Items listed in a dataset
__________________________________________________

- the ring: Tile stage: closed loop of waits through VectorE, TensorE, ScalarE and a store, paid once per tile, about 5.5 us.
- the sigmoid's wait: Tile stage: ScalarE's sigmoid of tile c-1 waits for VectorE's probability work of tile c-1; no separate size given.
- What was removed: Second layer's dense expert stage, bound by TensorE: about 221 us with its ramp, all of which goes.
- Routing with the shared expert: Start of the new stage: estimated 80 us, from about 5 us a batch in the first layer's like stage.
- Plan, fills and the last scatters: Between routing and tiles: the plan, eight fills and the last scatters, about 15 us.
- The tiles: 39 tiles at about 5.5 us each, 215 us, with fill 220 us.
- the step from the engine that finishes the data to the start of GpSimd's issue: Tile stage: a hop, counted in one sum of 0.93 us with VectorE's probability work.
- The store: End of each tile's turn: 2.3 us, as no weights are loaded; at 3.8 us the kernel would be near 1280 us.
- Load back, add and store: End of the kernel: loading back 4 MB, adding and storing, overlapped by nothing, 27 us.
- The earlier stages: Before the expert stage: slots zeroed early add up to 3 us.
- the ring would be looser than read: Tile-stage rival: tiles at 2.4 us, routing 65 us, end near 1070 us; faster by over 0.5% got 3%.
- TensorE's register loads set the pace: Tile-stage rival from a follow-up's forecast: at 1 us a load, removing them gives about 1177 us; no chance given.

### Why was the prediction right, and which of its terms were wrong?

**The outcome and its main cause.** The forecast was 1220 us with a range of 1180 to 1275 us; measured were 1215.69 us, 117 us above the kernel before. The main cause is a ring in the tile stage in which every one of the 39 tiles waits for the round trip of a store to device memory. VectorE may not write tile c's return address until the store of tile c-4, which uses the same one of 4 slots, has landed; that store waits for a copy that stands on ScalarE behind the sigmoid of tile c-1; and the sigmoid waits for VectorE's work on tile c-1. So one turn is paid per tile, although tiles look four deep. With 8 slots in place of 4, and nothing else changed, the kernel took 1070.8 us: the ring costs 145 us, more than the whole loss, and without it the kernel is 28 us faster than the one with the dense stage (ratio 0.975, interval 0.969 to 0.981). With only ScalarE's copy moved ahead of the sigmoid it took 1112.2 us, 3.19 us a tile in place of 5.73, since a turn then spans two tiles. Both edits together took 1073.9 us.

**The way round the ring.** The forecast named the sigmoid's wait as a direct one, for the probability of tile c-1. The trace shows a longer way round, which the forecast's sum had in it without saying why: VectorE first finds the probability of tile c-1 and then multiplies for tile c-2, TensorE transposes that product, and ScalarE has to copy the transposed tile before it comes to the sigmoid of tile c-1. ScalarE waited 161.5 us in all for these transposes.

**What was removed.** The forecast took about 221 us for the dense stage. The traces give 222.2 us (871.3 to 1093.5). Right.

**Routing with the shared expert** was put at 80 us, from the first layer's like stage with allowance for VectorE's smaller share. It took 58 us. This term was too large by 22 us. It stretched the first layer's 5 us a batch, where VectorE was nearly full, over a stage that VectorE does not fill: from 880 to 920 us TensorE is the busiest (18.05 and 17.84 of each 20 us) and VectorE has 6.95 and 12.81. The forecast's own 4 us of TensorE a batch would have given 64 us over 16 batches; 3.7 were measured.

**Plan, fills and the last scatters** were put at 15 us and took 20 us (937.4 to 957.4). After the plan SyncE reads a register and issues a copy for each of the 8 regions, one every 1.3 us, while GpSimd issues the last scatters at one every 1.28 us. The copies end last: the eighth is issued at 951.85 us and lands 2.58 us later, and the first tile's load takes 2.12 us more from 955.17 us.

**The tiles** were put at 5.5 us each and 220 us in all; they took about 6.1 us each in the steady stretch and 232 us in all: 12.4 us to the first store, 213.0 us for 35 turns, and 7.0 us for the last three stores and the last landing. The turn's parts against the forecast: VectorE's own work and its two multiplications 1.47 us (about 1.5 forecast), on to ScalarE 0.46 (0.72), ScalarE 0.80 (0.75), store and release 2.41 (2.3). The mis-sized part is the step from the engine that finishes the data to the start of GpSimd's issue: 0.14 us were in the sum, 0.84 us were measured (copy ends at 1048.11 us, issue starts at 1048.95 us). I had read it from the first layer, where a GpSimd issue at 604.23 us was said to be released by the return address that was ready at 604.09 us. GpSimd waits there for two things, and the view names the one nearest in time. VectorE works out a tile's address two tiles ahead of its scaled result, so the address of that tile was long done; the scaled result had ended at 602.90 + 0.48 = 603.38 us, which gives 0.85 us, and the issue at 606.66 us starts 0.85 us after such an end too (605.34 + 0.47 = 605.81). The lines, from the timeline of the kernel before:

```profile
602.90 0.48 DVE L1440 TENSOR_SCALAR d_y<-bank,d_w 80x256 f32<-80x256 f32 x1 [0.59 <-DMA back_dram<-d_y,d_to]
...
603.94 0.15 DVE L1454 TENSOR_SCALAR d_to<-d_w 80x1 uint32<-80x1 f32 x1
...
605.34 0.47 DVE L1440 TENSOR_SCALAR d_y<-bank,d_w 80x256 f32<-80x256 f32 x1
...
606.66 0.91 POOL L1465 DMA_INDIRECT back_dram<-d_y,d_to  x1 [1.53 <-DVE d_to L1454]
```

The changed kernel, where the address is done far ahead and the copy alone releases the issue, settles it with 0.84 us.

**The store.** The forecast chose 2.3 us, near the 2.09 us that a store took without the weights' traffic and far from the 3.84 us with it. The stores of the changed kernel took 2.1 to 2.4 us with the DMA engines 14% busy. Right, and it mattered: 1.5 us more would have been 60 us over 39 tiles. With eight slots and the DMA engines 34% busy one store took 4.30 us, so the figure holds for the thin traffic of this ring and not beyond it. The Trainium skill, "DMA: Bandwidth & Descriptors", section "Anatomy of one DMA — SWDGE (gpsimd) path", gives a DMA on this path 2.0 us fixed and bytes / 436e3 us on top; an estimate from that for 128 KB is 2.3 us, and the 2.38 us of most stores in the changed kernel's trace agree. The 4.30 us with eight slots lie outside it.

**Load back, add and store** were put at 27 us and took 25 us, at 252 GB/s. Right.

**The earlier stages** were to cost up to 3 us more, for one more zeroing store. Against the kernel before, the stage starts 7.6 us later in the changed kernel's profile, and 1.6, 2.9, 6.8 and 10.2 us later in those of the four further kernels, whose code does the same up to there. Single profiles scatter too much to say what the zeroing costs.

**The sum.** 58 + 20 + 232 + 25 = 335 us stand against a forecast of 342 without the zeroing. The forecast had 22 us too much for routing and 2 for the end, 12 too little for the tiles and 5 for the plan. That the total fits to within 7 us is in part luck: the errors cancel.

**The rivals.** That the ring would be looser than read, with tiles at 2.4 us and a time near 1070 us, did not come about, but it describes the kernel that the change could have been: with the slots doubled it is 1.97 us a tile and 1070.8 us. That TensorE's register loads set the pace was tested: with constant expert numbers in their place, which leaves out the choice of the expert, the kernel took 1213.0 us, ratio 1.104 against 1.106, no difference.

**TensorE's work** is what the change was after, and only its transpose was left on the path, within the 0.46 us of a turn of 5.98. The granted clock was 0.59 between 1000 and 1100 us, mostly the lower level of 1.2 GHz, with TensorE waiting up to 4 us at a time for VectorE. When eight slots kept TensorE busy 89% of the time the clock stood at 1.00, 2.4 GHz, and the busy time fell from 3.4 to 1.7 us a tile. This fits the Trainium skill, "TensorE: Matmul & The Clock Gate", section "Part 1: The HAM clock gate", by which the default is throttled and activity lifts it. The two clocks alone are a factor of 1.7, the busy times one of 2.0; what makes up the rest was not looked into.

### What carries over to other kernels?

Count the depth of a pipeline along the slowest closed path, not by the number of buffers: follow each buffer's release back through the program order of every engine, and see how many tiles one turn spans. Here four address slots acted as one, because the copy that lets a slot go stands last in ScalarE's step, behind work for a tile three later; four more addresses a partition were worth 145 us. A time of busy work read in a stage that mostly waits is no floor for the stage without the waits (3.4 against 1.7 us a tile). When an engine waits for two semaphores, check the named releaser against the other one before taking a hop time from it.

__________________________________________________

*How to complete this task*:
Starting at the line above that contains "- Load back, add", repeat each line exactly up to and including the line that contains "- The earlier", and stop there.

*Answer to this exercise*:
- Load back, add and store: End of the kernel: loading back 4 MB, adding and storing, overlapped by nothing, 27 us.
- The earlier stages: Before the expert stage: slots zeroed early add up to 3 us.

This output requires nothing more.